(Beginning of The records)

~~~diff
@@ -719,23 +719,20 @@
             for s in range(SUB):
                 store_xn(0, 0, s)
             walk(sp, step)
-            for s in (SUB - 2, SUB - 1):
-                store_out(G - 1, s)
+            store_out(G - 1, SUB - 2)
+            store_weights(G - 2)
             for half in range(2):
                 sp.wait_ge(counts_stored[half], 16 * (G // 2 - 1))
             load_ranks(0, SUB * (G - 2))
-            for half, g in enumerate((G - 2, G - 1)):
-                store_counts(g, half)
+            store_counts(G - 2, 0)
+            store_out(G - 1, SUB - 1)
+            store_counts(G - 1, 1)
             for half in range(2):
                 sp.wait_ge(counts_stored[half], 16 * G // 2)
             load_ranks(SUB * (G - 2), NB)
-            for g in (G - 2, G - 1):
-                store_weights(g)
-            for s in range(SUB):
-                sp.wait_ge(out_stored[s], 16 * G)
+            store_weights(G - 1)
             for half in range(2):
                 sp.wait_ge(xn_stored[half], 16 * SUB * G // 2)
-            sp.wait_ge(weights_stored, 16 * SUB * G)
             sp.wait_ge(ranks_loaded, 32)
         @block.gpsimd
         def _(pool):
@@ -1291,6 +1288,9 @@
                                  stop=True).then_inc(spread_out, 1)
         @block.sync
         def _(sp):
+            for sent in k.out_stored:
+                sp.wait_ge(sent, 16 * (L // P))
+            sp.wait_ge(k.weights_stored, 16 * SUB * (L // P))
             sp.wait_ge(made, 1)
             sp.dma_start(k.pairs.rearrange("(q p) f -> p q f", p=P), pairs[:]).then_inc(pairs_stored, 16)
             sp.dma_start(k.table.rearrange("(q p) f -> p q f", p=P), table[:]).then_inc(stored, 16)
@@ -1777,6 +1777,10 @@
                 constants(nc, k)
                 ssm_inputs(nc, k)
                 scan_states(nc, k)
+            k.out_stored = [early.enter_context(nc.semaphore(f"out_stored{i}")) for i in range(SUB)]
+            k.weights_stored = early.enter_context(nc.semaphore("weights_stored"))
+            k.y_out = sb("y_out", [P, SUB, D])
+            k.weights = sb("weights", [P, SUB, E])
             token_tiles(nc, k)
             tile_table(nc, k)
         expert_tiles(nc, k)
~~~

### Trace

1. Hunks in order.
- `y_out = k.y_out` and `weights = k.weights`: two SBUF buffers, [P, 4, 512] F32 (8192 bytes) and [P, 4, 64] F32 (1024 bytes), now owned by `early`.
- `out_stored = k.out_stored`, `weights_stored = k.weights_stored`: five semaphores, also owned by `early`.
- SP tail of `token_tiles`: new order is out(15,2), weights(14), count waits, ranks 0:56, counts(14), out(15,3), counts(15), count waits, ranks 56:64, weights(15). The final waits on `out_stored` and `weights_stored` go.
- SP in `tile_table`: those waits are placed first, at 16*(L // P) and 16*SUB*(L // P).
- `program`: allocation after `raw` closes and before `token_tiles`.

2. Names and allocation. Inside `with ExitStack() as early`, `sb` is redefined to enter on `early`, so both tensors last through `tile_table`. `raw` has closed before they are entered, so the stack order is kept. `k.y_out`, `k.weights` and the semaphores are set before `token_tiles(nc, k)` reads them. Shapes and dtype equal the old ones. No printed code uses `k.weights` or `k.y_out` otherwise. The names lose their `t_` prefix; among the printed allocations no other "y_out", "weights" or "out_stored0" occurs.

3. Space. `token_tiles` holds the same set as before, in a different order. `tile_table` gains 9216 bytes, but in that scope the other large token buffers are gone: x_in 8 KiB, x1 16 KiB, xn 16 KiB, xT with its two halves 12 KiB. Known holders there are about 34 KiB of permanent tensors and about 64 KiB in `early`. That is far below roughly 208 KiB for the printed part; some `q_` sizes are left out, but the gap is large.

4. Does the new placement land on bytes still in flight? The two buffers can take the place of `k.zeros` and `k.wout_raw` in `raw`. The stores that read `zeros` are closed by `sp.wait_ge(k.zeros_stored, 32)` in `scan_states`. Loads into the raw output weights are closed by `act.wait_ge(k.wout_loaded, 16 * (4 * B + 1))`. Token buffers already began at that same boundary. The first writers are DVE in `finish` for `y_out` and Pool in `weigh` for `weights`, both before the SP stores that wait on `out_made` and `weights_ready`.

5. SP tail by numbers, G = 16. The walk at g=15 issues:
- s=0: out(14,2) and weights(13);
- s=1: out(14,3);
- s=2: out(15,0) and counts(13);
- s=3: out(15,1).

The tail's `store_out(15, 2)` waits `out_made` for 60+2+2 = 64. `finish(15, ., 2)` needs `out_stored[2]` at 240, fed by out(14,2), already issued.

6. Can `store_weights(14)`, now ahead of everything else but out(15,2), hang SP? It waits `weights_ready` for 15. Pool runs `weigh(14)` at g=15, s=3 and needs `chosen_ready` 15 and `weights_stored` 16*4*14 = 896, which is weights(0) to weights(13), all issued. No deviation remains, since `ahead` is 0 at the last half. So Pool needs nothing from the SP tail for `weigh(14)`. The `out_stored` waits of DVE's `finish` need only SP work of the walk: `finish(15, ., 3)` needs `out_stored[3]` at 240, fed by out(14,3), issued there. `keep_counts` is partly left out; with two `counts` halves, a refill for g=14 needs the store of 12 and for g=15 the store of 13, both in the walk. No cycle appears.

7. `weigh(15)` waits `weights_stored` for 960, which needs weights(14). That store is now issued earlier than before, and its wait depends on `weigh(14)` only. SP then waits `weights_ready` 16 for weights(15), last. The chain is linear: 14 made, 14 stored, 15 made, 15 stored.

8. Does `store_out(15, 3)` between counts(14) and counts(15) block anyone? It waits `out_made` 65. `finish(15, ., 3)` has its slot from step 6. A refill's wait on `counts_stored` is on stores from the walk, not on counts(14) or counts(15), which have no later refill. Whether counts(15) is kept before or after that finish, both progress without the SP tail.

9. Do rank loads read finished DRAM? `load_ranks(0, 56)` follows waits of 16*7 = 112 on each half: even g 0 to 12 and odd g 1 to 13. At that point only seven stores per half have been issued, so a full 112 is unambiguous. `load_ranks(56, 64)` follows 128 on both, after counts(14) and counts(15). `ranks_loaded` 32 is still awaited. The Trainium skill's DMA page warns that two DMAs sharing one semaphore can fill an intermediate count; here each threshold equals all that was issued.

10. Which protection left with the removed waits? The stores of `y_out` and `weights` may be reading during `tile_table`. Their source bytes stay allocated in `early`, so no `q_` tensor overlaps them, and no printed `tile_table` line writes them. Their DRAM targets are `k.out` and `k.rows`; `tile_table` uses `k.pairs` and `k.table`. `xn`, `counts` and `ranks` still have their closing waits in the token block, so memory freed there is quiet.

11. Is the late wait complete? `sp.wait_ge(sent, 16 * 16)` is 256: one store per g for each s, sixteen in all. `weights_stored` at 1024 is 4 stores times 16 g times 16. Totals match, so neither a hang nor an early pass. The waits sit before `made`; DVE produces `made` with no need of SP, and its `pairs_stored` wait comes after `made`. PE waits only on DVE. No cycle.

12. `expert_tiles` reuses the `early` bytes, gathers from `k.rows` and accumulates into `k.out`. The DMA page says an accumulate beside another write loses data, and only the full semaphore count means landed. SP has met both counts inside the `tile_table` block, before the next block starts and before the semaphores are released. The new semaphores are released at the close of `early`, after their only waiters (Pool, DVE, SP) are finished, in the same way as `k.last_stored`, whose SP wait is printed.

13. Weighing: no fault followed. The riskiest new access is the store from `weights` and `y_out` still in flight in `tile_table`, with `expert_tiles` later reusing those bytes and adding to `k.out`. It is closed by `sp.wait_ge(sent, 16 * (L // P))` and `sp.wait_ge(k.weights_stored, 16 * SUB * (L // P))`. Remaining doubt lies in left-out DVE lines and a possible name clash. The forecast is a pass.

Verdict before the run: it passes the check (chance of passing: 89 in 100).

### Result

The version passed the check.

(End of The records)

## [Task prompt]
Please say how many lines above contain "those", number only.

## [Exercise solution]
2